Combatting Hunger

Last year Jewish Family and Child Service’s annual Thanksgiving food box gala had all the makings of success. Falling smack on the Jewish Federation of Greater Portland’s Community Action Day, the number of volunteers jumped threefold compared to typical years. But this year, stars have aligned to pair Hanukah and Thanksgiving on the same day. JFCS needs an army to stuff Thanksgiving boxes and Mitzvah Menorah.

Adopt-A-Family presents all on Nov. 24. Can you and your family help?

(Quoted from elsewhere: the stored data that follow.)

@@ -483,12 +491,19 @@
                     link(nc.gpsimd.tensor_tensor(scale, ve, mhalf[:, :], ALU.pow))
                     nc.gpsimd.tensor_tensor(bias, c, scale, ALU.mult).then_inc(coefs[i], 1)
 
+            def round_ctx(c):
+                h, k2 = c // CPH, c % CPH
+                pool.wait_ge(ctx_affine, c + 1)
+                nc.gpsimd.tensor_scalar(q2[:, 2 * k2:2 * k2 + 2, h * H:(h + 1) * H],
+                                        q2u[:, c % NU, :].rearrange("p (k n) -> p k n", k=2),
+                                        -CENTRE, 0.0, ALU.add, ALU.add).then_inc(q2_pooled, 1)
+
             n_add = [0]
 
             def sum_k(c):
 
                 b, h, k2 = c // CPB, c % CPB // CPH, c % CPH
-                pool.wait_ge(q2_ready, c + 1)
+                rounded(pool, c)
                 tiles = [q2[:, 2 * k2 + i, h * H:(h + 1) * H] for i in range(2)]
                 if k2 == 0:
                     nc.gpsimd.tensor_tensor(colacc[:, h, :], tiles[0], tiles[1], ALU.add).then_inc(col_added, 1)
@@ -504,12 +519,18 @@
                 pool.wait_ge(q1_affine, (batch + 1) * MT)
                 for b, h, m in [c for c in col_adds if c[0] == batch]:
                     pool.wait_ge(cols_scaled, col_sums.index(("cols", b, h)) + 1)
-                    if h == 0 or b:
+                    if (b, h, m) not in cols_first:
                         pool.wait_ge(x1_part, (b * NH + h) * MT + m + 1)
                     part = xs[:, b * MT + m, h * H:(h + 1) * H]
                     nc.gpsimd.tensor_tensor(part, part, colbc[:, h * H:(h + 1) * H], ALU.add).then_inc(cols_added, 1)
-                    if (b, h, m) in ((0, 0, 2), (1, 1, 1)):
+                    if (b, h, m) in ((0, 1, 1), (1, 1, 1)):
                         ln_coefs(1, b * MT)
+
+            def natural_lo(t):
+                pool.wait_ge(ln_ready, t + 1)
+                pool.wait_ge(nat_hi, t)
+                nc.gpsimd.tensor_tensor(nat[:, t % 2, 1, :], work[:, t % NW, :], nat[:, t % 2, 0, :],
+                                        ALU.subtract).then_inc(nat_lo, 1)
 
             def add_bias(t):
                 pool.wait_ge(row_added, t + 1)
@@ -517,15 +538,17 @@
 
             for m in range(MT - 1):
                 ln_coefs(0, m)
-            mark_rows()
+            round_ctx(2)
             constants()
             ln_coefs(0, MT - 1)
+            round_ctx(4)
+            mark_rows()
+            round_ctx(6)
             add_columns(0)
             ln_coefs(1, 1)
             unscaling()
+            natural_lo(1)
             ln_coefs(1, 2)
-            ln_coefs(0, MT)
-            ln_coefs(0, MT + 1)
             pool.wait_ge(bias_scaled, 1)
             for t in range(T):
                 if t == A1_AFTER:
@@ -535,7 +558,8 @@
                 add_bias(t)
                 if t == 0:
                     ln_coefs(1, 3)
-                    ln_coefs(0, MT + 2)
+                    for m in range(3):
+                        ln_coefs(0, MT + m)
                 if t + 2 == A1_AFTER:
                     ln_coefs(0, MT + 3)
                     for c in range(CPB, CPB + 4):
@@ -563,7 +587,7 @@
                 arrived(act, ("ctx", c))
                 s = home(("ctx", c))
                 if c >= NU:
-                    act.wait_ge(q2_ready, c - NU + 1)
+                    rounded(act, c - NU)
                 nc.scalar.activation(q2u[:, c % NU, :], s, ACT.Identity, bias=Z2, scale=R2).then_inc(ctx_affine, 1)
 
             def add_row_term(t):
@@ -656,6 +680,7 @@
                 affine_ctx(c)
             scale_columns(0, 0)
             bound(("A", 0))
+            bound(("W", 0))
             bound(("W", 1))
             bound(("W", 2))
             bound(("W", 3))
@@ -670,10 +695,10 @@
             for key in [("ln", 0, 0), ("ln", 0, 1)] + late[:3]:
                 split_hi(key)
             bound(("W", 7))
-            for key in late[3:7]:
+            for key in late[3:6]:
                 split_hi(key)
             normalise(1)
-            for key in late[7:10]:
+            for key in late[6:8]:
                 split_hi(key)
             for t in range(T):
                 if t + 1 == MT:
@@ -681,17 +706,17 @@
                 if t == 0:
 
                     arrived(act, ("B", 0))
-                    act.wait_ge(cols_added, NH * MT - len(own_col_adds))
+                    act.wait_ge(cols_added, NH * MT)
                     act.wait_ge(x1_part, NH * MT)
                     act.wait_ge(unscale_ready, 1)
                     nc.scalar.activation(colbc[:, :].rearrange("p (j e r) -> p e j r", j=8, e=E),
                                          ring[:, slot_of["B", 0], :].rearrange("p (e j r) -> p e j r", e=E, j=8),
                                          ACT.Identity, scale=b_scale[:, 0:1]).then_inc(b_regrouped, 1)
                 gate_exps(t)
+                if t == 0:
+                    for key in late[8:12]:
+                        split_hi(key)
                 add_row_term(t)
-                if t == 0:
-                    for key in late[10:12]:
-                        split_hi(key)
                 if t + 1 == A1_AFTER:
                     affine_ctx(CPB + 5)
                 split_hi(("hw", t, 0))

“It’s a festive event,” says JFCS Homemaker Services Case Manager Missy Fry. “Last year, people wore turkey hats. We set up stations – turkey, pumpkin pie and everyone was hands-on. Someone with a pushcart came around collecting. About 100 people were inside assembling, and 50 drivers delivered the food. We served 144 households, which was 483 individuals.”

In addition to box stuffers and drivers, the programs depend on synagogues, agencies and individuals to collect nonperishable food, adopt families and donate money to cover costs. Donations go straight to JFCS clients, Emergency Aid Case Manager Maria Rehbach says. They resemble the low-income population throughout the country: most are elderly, have children, or are disabled. Holocaust survivors need special services, and last year 10 families requested kosher food.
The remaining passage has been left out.